We've also had a bit of an economic turn-down recently too - but of course during such times people will always choose music over food won't they? ;)
The music distribution system is headed for a collapse - with the publishing companies and the industry associations losing out. Problem is that they don't want to lose their profit and influence so are fighting hard to lobby the governments to keep them around. This is what we have to fight. The continuation of an inefficient distribution system in the face of a complete paradigm change and disruptive technologies. It is the job of government to do what the population as a whole needs done in order to survive economically (and other ways but...) and if this means allowing one particular segment of an old industry to founder (the publishers) to the benefit of another segment (the artists) while keeping the general population from being all put in jail or saddled with onerous civil penalties for doing what "everyone is doing" then so be it - that's what we pay them the big bucks for.
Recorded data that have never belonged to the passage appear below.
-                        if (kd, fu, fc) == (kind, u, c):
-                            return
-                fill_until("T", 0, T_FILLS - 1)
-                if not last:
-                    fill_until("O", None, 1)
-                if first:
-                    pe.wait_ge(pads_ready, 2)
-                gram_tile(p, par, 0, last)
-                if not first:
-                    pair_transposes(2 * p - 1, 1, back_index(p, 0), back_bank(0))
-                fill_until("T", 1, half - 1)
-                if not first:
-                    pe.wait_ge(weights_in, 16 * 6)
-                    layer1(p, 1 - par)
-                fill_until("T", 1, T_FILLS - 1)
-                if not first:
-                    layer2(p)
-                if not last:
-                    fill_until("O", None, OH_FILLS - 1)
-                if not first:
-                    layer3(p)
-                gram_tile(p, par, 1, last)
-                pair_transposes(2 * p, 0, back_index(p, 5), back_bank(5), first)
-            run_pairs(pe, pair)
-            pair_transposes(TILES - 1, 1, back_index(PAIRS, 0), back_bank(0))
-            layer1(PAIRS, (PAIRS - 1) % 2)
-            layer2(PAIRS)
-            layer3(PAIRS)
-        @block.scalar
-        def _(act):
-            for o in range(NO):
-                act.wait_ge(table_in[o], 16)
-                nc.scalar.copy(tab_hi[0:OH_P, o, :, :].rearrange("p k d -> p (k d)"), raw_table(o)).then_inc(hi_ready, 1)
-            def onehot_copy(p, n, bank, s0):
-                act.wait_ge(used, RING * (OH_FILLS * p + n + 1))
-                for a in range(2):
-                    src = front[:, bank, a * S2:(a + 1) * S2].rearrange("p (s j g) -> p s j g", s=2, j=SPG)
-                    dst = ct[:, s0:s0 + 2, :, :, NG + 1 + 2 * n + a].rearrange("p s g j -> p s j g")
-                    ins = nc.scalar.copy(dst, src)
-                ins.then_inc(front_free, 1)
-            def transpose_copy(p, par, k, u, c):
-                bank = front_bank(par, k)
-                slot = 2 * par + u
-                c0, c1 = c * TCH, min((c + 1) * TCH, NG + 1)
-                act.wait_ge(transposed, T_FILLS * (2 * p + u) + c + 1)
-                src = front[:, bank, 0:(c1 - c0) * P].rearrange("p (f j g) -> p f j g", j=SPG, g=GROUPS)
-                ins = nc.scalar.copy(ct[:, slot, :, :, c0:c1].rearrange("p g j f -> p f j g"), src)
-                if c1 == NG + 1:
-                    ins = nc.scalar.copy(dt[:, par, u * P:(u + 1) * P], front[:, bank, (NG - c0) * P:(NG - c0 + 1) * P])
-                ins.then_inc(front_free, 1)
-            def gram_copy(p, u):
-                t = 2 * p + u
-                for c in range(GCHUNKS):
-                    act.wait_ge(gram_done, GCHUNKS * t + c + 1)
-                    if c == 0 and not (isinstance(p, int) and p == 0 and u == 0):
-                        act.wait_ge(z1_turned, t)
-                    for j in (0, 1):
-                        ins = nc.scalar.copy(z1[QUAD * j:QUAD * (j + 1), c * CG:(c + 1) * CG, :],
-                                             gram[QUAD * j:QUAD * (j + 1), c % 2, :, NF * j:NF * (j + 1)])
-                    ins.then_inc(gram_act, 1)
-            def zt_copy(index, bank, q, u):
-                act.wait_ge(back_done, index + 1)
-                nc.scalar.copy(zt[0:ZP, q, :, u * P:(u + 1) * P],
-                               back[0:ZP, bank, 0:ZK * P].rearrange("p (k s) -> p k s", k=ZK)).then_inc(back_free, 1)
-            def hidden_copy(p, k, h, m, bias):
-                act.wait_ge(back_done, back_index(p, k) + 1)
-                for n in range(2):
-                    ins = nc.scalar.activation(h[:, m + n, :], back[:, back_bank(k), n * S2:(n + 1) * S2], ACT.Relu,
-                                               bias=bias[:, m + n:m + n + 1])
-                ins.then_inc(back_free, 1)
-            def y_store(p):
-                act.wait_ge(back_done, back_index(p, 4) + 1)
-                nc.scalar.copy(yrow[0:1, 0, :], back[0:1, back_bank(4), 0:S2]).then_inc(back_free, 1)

There is no guarantee to any business that they will survive doing the sam
Been there, done that, paid for the T-shirt
and didn't get it
It's not shocking at all that you're 16.
Those of us who were ACTUALLY AROUND in the 70s know what the parent post was talking about. You're just deciding the 70s had more gold, because it's 2003 and you can look back on it and name all the good bands. Meanwhile, there were tons of top ten, disco-pop bullshit acts.
Today, we have bands that you list as bad which many people consider good--Green Day, Good Charlotte, not to mention everyone from The Strokes to Opeth to Metallica to Foo Fighters to A Perfect Circle to...well, hell, I'm just listing off certain bands I listen to. There is so much more. Maybe it's not the entire freaking music industry with tastes that are different, but just you instead?
If people didn't pirate the fuck out of every new album, maybe labels would be more willing to shell out money on the riskier acts. As it is, it's too expensive to expect a return on your investment when you know that if it turns out good enough, half of its sales will be robbed to convenient online piracy.
Sorry, kid, there's no justification.
"Sufferin' succotash."
I'm fine with copyright and them enforcing it. it's the levy that I disagree with. but it at least made sense under the assumption that people are free to download songs. although people are still legally allowed to download them, downloading is dependent upon there being someone uploading them, which is now being attacked.
now that they are active pursuing uploaders, demanding a levy seems even more ridiculous than before. imagine that they are successful and no one uploads any more and downloads stop, how can the levy be justified?
it would be like the government deciding that they should collect tax on sales of drugs while simultaneously prosecting the people selling the drugs.
you can't have your cake and eat it.
This fight has never been about music copying. They're scared shitless of losing the distribution and production channels
YES YES YES!!!!!!!!! 100% right, no room for argument, this is NEVER mentioned enough. It should be the first statement of every P2P argument: that P2P is the way around what IMHO is clearly an anti-trust issue.